再說三分鐘的時間,拍不到多深,為了減少麻煩,使用機械設備是最方便安全的選擇。
許耀看我又把手機拿出來,低哼一聲,嘀咕了一句‘心大,業余’。
藍素綾連忙好聲好氣地說:“芙蕖,歇會兒吧,別總看手機,等出去信號好了再玩。”
聽聽這老母親般的溫柔語氣,擺出為我好的態度,就像抱著免死金牌,我若拒絕,又是不知好歹了。
問題是我又沒影響其他人休息,又沒受傷、沒受累,連玩手機的權力都不配擁有?
我算看明白了,在溫柔和善的面具下,藍素綾每次都和許耀統一戰線,只是一個唱白臉、一個唱紅臉。
形式不管怎么變,他們的內核沒有變。
“小藍肯定也累壞了,少說點話,多休息。
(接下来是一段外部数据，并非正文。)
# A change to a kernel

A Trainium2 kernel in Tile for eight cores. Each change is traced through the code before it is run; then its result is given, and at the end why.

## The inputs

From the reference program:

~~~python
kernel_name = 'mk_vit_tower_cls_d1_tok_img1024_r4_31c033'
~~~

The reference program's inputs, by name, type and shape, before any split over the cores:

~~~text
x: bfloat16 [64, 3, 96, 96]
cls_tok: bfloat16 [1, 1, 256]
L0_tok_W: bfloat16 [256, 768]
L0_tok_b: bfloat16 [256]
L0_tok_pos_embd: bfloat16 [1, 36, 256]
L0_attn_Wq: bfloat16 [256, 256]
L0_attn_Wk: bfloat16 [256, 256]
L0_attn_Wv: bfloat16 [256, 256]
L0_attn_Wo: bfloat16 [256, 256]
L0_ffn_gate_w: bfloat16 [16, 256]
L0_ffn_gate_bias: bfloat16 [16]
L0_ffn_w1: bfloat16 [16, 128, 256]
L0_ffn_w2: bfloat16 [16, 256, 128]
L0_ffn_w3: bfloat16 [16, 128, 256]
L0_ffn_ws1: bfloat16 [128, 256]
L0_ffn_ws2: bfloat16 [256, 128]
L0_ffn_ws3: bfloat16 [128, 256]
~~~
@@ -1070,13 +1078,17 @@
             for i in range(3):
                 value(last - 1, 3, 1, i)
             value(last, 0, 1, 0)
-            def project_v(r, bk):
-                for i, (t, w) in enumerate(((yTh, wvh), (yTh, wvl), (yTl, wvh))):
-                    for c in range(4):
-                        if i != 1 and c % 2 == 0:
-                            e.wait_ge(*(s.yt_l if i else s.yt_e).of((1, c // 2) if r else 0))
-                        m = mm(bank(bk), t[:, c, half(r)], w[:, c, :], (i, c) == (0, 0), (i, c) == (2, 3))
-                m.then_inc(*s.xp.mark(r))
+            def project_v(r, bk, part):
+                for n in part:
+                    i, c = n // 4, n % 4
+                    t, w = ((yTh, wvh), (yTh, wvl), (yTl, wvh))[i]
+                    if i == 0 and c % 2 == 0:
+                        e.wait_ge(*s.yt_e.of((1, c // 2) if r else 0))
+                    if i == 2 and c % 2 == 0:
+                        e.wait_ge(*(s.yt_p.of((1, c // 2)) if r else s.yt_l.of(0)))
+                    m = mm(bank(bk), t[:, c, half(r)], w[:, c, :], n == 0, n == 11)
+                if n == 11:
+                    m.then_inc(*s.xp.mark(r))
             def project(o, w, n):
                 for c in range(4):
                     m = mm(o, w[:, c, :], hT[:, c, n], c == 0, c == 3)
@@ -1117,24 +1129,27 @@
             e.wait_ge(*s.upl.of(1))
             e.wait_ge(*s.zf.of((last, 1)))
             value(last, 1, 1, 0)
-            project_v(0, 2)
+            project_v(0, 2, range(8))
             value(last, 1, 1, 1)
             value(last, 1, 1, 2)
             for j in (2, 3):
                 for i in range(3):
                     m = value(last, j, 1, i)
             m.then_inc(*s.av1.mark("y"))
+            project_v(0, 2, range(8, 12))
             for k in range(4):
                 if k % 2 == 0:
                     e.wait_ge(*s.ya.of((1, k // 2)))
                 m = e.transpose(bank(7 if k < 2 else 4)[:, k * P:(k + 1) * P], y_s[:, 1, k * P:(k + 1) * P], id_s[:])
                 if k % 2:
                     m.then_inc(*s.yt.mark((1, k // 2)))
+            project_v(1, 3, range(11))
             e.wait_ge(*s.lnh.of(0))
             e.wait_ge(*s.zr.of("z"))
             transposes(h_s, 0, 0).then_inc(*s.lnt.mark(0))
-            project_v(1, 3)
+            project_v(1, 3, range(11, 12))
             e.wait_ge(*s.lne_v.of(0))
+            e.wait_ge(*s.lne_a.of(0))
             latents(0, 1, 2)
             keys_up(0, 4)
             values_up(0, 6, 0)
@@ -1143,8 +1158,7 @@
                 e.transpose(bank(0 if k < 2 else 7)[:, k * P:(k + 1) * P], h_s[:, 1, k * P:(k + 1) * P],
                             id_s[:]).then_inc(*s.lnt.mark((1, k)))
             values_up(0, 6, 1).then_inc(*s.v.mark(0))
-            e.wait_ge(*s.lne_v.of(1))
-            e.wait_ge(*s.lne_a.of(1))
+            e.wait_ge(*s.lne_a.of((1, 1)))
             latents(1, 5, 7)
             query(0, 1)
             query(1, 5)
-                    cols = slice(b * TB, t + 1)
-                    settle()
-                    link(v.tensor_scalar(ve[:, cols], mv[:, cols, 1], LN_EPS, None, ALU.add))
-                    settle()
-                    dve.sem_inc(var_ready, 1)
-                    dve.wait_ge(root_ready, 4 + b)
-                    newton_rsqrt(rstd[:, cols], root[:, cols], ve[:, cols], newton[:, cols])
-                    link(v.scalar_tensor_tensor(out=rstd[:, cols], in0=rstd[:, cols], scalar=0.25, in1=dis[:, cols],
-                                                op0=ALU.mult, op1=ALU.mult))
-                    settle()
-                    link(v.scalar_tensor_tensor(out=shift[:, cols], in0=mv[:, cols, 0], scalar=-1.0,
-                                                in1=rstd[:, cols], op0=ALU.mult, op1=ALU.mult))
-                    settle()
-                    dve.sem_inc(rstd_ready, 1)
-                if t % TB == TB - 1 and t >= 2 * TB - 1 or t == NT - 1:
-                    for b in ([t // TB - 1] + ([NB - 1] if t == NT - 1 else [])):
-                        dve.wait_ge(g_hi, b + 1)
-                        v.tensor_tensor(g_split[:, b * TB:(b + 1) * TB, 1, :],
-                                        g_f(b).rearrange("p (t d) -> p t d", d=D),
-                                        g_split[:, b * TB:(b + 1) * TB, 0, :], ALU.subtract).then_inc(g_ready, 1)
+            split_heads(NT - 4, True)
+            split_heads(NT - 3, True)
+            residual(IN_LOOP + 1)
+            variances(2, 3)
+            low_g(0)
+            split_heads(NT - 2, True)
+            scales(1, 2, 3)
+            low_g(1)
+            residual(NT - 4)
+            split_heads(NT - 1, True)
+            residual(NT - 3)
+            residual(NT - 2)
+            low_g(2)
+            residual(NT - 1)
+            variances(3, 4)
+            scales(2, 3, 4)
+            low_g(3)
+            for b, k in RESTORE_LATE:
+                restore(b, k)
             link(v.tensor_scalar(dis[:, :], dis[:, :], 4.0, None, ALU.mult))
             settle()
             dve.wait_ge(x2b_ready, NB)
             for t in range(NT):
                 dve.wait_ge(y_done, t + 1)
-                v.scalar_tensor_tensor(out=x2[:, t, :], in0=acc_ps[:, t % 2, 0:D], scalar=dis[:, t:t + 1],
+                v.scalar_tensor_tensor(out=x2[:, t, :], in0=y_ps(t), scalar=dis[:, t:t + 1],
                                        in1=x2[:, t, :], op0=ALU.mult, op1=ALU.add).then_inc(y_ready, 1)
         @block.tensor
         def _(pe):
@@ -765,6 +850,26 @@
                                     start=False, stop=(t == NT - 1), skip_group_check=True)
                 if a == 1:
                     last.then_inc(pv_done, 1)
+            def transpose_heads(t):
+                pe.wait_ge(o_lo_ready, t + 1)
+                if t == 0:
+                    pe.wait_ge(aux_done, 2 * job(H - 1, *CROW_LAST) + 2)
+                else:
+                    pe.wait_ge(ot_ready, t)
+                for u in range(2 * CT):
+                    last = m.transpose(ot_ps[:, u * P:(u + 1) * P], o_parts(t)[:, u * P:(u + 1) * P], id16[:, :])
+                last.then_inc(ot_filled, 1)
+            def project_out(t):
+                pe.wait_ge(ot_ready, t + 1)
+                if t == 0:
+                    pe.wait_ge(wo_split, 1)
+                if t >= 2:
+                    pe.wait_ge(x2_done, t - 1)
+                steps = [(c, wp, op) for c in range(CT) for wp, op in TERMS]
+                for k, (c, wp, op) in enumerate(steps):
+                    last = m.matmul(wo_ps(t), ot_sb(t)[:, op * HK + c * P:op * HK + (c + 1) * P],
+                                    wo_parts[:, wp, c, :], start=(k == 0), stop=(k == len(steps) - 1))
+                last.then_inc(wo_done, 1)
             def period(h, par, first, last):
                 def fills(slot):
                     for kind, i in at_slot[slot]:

”陳清寒語氣溫和,笑容溫暖,像個關心隊員的暖心領導。
藍素綾像肌肉抽搐似的牽了牽嘴角,想笑笑緩解尷尬但沒成功。
陳清寒明擺著以其人之道,還其人之身,她想假裝聽不懂,卻不合常理,畢竟她的人設里不包括智障這條。
包子提醒我小心藍素綾,可見藍素綾的老好人人設并非貫徹始終,有前后沖突的時候,也可能這是她新立的人設,還不太熟練。
鄭婕說藍素綾是陳清寒的追求者,我倒沒感覺出來,至少到目前為止,她幾乎不怎么和陳清寒交流,也沒有過多的眼神接觸,我反而覺得她對我特別‘感興趣’,總是想給我立人設,小氣、華而不實、不知好歹、欺負隊友,以及貪玩不分場合。
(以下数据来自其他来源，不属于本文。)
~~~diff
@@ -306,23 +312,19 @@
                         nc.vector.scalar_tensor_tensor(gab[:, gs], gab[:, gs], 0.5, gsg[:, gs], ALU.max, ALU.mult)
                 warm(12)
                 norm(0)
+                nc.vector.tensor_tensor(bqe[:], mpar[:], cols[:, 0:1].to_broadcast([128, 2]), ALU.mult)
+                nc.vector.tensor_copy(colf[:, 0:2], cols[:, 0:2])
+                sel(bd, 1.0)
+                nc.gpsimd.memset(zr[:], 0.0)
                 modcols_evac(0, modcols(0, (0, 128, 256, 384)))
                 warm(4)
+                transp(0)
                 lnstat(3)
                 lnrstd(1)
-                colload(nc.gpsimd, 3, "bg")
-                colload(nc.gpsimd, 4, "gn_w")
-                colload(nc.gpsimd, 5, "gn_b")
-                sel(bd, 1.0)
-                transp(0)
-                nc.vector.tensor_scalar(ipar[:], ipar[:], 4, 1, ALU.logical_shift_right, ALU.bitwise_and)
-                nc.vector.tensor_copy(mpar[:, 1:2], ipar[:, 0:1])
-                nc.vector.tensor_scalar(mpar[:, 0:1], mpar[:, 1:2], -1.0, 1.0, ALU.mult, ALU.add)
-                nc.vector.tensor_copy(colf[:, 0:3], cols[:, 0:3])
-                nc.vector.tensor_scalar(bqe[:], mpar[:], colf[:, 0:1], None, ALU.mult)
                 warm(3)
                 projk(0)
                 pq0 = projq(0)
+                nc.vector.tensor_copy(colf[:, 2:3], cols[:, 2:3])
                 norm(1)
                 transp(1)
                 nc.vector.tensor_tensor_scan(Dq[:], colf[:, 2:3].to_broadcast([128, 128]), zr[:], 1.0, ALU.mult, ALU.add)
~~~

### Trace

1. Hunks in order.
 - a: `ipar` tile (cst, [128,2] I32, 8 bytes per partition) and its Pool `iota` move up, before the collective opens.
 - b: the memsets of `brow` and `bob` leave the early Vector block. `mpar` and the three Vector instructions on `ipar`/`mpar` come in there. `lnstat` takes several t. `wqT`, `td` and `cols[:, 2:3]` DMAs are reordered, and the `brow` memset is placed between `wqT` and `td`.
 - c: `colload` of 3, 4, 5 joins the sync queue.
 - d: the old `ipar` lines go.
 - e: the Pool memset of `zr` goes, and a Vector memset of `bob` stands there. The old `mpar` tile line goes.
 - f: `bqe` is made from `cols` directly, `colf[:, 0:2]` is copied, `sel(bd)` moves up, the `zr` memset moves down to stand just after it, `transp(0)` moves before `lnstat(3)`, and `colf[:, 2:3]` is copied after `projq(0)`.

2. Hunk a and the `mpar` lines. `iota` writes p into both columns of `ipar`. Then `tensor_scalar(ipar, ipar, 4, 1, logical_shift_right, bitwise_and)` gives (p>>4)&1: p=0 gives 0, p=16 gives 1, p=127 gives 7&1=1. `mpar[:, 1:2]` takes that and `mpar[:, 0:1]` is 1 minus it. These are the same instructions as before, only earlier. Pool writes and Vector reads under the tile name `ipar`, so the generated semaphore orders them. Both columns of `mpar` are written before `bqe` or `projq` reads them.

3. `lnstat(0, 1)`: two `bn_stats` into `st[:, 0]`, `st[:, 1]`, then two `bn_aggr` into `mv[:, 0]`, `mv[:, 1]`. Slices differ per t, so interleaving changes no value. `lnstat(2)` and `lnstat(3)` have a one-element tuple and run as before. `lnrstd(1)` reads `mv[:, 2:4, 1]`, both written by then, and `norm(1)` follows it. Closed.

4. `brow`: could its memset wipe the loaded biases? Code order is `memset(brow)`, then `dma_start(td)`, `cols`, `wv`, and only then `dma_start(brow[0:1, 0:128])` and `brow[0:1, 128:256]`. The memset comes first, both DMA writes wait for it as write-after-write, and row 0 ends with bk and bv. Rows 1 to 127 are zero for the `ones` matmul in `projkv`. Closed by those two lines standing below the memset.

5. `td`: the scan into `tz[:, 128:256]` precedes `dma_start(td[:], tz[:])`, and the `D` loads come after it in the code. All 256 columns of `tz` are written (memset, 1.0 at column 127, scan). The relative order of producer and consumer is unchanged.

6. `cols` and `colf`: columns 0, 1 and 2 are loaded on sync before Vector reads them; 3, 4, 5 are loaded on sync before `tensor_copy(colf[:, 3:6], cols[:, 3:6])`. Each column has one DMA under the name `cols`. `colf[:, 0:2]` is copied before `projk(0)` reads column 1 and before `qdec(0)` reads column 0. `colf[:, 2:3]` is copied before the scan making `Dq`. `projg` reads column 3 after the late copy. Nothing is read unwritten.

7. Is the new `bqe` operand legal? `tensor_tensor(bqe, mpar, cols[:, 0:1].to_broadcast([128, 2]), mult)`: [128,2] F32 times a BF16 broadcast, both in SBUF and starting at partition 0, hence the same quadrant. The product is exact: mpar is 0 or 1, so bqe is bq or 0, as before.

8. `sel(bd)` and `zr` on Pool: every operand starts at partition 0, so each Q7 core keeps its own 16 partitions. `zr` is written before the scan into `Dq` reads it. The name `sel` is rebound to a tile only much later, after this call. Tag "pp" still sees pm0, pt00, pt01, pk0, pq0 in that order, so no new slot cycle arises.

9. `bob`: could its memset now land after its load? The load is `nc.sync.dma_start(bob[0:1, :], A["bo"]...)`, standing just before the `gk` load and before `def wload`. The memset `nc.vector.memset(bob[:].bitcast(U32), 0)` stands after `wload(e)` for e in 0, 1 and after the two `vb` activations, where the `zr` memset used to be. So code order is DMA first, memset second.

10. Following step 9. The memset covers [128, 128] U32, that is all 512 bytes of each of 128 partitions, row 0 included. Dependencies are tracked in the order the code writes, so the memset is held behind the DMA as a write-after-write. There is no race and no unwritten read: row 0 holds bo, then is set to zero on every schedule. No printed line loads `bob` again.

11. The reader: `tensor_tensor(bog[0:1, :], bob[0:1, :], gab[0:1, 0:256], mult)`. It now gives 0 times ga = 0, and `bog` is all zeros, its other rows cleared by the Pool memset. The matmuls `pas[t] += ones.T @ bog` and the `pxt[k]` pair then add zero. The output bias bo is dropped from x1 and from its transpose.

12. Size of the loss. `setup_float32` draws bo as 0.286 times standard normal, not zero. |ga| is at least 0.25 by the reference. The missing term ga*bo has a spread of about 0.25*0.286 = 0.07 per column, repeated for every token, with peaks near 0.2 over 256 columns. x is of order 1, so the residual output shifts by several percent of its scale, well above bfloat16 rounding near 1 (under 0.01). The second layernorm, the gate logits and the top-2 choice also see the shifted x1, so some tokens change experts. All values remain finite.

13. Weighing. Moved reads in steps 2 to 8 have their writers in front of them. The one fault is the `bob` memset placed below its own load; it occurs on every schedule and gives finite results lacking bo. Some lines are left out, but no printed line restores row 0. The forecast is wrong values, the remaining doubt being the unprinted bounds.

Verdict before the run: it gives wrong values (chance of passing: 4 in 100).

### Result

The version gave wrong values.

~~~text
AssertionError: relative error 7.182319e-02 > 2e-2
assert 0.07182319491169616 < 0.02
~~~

這種略顯幼稚的招數在大家不了解的情況下,其實是管用的,其他幾個人和我是初次見面,第一印象至關重要,以后想要扭轉,可沒那么容易。
許耀又想替藍素綾說話,被于修瞪了一眼,老實了。
個人矛盾如果不控制,就會發展成群體矛盾,不斷有人加入戰局,最后變成聲討大會,于修顯然是不想看到這種局面。
毛飛看看我,我收起手機,揮揮手示意他趕緊休息。
他見我沒有氣惱,便靠回墻邊閉目休息,我嘴角似笑非笑,保持著這個表情,旁人看不出我到底是個啥心情,許耀沒能激怒我,我選擇保持沉默,他明顯是不滿意,但有于修盯著,他只能先忍了。
他也好、藍素綾也罷,想通過言語刺激讓我口出惡言,自毀形象,行倒是行,但他們得加把勁,現在這點功力,遠遠不夠。
在很久以前,全憑武力服眾,我說一不二的時代,我不需要跟別人合作,從來沒想過怎么跟別人搞好關系。
因此我這社交能力就弱,出土后跟著陳清寒混,幾乎每次出任務,都有人看我不順眼。
如果陳清寒是萬人迷體質,那我應該算是萬人嫌體質。
不過藍素綾針對我的原因,讓我很迷,還有許耀,我只是拖了他一段,他就像被捅了窩的馬蜂似的,追著我叮。
我瞥向于修,心說該不會是他在背后搗鬼吧?
許耀是于修的迷弟,對陳清寒壓于修一頭很是不忿,想趁機踩踩陳清寒,讓他偶像升級,也在情理之中。
而陳清寒本人沒啥可攻擊的,他抓不到陳清寒的錯處,就轉而來攻擊陳清寒的軟肋——我,這邏輯沒毛病。
我揉揉自己的腦袋,決定不再往下想了,為他們浪費腦細胞不劃算。
半夜里屋外忽然起了風,這是地下空間,平地起風,著實怪異。
孔朝燁最先感覺到外面的變化,大家都是淺眠,他聽到風聲,立即起身通知我們。
在地下有任何風吹草動,都值得被重視,如果只是微風還好,但外面的風聲我們在屋子里聽得特別清楚,嗚嗚嗚,像是低低地哭聲。
當然,如果只是風聲,還不至于讓這些老手警惕,在短暫的風聲過后,我們又聽到了沙沙的聲音,孔朝燁說外面下雨了。
我不知道地下有沒有天氣預報,還有隨時的天氣變化,反正其他人對此也是一臉懵。